--- What is needed ---
From the data below, return each line in which the string "total" is found.

--- Excerpted data ---
<<<<

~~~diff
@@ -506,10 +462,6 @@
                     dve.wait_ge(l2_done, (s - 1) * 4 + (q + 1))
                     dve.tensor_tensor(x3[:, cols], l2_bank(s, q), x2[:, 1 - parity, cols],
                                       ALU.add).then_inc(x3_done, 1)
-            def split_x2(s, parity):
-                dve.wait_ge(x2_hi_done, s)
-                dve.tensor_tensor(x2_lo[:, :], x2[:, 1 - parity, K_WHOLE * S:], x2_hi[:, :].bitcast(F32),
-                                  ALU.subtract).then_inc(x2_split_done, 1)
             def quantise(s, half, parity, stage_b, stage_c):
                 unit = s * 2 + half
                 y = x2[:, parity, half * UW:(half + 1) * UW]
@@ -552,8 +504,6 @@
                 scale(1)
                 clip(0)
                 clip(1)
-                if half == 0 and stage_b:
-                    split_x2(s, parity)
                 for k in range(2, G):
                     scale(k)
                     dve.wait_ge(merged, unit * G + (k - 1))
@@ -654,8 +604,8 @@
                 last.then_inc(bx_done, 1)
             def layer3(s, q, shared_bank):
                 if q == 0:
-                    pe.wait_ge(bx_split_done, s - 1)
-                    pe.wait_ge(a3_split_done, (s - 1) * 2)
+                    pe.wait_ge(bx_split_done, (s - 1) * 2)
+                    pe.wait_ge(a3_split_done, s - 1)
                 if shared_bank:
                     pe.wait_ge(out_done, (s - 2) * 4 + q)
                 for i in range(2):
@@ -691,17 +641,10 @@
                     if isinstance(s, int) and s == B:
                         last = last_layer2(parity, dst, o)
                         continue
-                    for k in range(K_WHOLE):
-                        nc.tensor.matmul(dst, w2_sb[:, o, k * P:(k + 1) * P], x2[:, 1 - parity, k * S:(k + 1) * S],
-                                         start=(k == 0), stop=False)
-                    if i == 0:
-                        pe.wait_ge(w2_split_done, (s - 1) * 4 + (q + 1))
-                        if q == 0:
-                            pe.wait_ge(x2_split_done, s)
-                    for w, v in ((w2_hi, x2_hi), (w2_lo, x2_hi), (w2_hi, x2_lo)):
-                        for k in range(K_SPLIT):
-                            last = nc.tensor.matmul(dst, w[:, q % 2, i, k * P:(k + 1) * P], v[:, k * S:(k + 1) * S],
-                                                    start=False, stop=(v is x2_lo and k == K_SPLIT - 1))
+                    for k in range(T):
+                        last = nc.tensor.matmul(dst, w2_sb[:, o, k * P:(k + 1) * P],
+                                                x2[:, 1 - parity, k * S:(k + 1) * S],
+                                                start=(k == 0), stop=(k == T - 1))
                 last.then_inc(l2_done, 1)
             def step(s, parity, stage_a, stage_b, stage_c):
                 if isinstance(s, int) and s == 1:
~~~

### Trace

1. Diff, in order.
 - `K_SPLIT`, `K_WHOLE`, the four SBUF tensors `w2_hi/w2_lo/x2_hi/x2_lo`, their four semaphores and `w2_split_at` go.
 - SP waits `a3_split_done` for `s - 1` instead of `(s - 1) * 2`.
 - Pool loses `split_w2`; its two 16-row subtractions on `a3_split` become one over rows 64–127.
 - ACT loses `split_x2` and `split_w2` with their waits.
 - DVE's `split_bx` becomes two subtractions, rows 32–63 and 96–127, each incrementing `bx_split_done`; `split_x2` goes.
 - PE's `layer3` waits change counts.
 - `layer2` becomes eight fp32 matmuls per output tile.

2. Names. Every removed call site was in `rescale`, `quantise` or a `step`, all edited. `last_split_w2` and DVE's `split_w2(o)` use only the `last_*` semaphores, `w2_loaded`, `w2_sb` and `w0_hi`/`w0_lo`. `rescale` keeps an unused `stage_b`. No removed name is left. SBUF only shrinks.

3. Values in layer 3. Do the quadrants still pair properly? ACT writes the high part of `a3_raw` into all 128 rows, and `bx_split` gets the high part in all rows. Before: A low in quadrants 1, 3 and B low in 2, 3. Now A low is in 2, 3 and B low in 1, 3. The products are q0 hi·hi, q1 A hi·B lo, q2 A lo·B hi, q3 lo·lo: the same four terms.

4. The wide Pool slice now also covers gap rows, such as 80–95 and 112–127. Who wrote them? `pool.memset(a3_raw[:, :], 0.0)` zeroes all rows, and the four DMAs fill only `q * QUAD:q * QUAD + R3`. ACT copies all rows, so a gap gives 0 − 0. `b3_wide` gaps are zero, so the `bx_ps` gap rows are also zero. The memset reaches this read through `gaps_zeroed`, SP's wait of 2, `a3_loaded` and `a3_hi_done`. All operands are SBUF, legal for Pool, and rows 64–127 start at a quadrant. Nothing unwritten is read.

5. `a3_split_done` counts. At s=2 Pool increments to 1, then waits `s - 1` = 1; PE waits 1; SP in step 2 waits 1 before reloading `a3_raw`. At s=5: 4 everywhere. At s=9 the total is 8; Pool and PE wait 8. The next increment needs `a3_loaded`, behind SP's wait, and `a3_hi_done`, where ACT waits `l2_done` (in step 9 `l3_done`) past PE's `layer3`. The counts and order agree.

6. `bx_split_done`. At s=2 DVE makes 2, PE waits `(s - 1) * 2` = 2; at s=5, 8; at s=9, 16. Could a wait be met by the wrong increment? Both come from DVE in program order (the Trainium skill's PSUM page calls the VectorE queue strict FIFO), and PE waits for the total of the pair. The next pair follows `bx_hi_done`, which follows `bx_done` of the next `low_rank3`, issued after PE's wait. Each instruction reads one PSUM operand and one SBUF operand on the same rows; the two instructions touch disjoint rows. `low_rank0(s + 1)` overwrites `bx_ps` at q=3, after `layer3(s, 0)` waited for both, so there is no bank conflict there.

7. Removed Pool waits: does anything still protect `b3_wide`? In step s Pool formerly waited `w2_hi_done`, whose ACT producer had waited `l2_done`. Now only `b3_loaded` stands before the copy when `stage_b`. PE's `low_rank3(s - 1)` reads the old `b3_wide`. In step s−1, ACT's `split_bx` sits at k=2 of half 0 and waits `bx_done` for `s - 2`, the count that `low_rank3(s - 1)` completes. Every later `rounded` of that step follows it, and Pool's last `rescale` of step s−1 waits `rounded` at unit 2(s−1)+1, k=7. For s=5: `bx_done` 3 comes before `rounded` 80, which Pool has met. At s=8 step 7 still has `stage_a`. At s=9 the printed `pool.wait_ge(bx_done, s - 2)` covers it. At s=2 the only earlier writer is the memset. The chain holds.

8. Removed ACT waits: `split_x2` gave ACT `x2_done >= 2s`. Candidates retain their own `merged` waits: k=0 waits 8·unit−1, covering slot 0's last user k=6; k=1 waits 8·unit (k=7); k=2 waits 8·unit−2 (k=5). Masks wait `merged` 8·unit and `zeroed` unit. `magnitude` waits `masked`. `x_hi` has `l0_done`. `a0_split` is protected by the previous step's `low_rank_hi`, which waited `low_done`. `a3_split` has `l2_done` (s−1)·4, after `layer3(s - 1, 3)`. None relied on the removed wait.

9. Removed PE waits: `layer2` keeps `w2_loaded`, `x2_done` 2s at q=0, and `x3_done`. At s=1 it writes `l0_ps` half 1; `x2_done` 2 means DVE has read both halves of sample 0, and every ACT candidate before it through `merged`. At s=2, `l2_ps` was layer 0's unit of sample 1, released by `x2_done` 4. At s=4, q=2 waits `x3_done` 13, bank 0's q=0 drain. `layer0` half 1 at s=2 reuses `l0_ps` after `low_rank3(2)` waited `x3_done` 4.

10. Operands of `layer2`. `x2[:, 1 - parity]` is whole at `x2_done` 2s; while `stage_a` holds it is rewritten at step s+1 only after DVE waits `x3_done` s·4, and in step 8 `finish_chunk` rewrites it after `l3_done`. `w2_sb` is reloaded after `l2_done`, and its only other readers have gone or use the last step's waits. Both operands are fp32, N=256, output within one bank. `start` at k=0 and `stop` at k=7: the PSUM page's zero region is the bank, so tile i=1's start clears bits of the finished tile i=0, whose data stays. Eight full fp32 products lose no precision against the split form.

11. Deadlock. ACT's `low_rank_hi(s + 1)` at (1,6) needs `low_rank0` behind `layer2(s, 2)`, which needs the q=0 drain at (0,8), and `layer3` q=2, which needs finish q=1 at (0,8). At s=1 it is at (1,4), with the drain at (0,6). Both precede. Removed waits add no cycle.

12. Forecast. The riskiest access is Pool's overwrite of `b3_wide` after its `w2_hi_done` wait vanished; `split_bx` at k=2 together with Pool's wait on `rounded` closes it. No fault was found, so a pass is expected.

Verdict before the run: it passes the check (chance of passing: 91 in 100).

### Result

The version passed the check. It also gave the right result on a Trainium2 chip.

>>>>

--- Result of the exercise ---
5. `a3_split_done` counts. At s=2 Pool increments to 1, then waits `s - 1` = 1; PE waits 1; SP in step 2 waits 1 before reloading `a3_raw`. At s=5: 4 everywhere. At s=9 the total is 8; Pool and PE wait 8. The next increment needs `a3_loaded`, behind SP's wait, and `a3_hi_done`, where ACT waits `l2_done` (in step 9 `l3_done`) past PE's `layer3`. The counts and order agree.
6. `bx_split_done`. At s=2 DVE makes 2, PE waits `(s - 1) * 2` = 2; at s=5, 8; at s=9, 16. Could a wait be met by the wrong increment? Both come from DVE in program order (the Trainium skill's PSUM page calls the VectorE queue strict FIFO), and PE waits for the total of the pair. The next pair follows `bx_hi_done`, which follows `bx_done` of the next `low_rank3`, issued after PE's wait. Each instruction reads one PSUM operand and one SBUF operand on the same rows; the two instructions touch disjoint rows. `low_rank0(s + 1)` overwrites `bx_ps` at q=3, after `layer3(s, 0)` waited for both, so there is no bank conflict there.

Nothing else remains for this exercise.